Liban: le président exhorte le Hezbollah à cesser les combats en Syrie

Le président libanais Michel Sleimane a exhorté la puissante formation chiite Hezbollah à mettre fin à sa participation aux combats en Syrie, estimant que cette implication provoquait des tensions au Liban.



Dans une interview parue jeudi dans le quotidien As-Safir, M. Sleimane se dit "contre l'implication du Hezbollah dans le conflit en Syrie parce que cette intervention entraîne des tensions au Liban".

Le Hezbollah libanais, allié indéfectible de Damas, a joué un rôle déterminant dans la reconquête début juin par l'armée syrienne de Qousseir, ancien bastion stratégique rebelle proche de la frontière libanaise.
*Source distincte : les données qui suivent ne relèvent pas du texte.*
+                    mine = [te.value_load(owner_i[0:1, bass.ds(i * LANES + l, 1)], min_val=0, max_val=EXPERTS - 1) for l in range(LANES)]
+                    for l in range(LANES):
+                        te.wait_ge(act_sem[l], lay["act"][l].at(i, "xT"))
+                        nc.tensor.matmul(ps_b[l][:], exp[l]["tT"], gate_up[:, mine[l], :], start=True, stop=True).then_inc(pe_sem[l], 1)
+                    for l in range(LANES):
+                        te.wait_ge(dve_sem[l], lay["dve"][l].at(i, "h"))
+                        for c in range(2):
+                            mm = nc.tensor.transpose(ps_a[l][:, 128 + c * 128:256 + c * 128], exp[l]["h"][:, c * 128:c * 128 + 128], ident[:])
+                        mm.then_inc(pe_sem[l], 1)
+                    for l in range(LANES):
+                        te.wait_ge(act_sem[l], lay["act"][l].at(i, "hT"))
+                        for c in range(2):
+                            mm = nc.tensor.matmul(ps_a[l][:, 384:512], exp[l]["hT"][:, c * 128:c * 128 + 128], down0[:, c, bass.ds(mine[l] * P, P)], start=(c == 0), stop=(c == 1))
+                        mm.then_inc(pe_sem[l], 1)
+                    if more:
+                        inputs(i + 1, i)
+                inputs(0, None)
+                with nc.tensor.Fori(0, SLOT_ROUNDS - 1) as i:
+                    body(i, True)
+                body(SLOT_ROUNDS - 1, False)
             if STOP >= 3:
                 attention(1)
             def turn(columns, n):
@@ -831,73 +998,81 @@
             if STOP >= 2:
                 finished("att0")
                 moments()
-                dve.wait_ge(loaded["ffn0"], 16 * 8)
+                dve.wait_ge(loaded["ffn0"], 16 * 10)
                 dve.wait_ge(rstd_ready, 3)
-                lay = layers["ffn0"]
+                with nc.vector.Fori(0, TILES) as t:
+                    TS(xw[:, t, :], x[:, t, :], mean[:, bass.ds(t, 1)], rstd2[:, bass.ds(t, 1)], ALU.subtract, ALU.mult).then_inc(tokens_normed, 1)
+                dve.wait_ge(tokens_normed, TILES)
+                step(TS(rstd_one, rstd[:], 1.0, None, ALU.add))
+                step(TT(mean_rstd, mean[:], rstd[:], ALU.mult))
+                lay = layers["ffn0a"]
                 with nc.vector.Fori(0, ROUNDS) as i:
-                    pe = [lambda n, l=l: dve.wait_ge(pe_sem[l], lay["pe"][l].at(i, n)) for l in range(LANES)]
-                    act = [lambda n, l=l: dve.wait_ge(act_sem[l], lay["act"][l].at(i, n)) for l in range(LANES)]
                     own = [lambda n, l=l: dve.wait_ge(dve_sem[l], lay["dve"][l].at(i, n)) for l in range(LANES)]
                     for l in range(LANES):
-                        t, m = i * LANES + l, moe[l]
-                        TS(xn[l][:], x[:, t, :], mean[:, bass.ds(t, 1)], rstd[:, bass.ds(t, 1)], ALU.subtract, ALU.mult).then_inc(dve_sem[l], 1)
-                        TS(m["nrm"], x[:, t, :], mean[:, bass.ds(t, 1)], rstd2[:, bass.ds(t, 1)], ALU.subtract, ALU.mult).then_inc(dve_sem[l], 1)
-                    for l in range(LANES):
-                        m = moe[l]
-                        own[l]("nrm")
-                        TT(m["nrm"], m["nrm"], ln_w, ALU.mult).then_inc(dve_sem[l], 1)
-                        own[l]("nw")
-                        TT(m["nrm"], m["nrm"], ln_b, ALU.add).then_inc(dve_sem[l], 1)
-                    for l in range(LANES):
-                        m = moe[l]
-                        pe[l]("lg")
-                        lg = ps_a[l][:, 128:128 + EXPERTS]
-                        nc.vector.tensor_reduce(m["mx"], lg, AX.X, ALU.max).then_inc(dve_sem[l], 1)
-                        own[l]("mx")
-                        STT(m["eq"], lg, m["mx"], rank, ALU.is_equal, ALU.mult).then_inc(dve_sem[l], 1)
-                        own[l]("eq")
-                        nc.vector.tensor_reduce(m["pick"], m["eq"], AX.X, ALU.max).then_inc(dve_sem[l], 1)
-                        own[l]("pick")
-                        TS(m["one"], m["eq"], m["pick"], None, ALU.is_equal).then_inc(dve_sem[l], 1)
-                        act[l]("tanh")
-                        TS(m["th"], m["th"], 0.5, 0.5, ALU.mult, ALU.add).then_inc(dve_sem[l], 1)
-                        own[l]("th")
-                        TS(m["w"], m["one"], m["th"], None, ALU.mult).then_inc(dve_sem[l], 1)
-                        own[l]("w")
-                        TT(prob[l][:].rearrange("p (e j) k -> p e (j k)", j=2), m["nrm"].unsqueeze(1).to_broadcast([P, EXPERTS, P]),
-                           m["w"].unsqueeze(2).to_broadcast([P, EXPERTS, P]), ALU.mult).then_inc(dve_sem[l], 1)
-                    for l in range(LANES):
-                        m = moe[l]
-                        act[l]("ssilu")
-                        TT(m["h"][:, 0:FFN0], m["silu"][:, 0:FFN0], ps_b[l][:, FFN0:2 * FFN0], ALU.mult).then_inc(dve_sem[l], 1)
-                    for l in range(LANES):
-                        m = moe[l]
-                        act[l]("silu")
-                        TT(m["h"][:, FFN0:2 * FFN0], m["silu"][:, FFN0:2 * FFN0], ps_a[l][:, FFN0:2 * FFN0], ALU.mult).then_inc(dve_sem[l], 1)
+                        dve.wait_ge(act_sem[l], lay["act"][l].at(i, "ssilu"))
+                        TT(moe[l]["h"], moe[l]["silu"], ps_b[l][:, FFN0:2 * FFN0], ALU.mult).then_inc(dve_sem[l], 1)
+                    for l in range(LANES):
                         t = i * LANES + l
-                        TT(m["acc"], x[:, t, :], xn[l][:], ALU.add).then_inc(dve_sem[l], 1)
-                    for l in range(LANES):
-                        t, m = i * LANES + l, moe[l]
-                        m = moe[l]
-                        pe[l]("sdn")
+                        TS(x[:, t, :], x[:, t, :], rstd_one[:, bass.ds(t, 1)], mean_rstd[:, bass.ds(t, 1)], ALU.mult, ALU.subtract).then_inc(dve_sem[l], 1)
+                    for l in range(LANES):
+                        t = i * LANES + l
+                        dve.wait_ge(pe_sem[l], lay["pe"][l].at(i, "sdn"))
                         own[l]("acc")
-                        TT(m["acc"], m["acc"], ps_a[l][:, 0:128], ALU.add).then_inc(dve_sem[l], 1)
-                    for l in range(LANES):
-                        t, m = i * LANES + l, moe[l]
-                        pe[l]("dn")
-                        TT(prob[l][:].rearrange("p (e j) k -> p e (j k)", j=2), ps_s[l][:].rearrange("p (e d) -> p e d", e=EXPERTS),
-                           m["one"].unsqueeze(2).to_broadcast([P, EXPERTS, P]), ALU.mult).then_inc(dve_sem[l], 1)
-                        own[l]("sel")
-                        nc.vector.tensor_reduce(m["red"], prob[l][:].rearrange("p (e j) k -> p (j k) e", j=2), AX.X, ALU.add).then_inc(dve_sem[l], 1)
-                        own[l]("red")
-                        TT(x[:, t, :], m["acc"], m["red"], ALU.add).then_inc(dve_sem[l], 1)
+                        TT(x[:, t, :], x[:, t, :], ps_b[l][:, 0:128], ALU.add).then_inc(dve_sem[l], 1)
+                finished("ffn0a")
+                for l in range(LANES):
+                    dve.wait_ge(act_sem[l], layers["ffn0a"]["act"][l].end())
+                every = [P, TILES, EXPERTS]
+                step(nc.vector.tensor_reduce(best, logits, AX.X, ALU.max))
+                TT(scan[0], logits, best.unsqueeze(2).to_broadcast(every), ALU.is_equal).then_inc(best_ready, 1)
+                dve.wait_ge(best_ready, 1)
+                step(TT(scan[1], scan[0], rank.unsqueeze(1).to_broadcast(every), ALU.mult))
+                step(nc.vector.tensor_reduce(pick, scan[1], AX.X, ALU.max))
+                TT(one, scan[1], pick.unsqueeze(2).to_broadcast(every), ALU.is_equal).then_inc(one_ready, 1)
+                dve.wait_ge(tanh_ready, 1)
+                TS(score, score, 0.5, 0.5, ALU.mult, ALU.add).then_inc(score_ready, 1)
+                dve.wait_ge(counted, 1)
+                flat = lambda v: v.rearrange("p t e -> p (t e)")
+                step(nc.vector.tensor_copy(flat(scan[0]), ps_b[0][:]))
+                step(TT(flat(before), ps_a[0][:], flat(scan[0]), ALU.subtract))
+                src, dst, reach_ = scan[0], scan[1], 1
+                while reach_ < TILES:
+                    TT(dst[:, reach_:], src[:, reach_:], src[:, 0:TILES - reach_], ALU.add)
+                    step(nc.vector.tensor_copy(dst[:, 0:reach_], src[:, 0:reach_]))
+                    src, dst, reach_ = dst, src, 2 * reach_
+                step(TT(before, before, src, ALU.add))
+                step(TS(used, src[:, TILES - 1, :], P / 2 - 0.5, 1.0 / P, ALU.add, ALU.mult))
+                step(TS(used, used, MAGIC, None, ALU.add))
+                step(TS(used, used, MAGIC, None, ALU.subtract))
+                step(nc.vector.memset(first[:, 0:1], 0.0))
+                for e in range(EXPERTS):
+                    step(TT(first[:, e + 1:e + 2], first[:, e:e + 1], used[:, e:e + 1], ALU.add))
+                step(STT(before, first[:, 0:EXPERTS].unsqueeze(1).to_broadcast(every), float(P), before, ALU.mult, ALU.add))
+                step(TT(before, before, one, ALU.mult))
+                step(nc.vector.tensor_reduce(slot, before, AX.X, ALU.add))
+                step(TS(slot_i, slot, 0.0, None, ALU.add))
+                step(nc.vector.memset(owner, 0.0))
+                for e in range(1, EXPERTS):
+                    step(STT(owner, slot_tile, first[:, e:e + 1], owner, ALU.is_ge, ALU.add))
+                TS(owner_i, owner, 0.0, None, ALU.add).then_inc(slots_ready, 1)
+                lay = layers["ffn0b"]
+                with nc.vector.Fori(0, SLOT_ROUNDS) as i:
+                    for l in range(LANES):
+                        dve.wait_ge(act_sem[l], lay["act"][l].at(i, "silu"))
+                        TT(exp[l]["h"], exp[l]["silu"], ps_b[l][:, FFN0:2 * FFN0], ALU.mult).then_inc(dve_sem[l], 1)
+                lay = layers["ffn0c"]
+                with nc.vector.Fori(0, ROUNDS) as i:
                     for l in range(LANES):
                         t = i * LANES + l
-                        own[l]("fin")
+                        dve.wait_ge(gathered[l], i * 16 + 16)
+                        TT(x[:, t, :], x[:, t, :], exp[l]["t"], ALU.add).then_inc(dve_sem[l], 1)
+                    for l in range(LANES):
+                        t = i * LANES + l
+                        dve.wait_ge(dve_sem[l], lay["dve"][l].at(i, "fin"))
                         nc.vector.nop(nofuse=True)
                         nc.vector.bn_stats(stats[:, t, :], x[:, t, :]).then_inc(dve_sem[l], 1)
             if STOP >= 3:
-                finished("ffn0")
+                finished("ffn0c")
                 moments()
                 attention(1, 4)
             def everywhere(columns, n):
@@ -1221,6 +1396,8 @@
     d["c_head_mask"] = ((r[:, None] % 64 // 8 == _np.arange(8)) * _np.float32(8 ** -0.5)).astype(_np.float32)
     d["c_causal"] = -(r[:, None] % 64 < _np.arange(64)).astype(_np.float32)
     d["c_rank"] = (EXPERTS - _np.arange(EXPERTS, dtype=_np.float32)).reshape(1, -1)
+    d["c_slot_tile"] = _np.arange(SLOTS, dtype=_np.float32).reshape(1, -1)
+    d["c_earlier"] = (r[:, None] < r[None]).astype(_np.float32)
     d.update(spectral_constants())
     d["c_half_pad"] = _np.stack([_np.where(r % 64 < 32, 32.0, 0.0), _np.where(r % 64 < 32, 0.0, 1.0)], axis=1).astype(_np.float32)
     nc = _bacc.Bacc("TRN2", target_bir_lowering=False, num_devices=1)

Son chef, Hassan Nasrallah, a affirmé vendredi dernier que sa formation resterait impliquée dans le conflit en Syrie.

Selon des militants et des combattants rebelles syriens, les forces du Hezbollah se déploient désormais ailleurs dans le pays, près de Damas mais aussi dans le nord, les médias d?État faisant état d'un prochain assaut contre la deuxième ville du pays, Alep.

Affrontements meurtriers à Tripoli

"S'ils (le Hezbollah) participent à la bataille d'Alep (...) cela attisera davantage les tensions (...) Ils doivent rentrer au Liban", a indiqué le président libanais.

"J'ai dit que protéger la résistance (le Hezbollah, ndlr) était quelque chose qui m'est cher, mais je veux aussi les protéger contre eux-mêmes", a-t-il dit.

Le Liban prône officiellement une politique de neutralité face au conflit en Syrie, mais celle-ci est mise à mal en raison de la profonde division du pays entre partisans et adversaires du régime de Damas.

Et les tensions se sont accrues dans le pays, notamment après la bataille de Qousseir.

Mercredi, un imam sunnite salafiste a menacé d'une action armée contre le Hezbollah, au lendemain d'accrochages ayant fait un mort près de Saïda, principale ville du sud du Liban.

D'autre part, deux roquettes tirées depuis la Syrie sont tombées mardi sur la région de la Békaa, bastion du Hezbollah dans l'est du Liban, selon une source des services de sécurité.

Des affrontements meurtriers entre partisans et adversaires du régime de Damas, ancienne puissance de tutelle, ont par ailleurs lieu depuis des mois dans la grande ville du nord du Liban, Tripoli.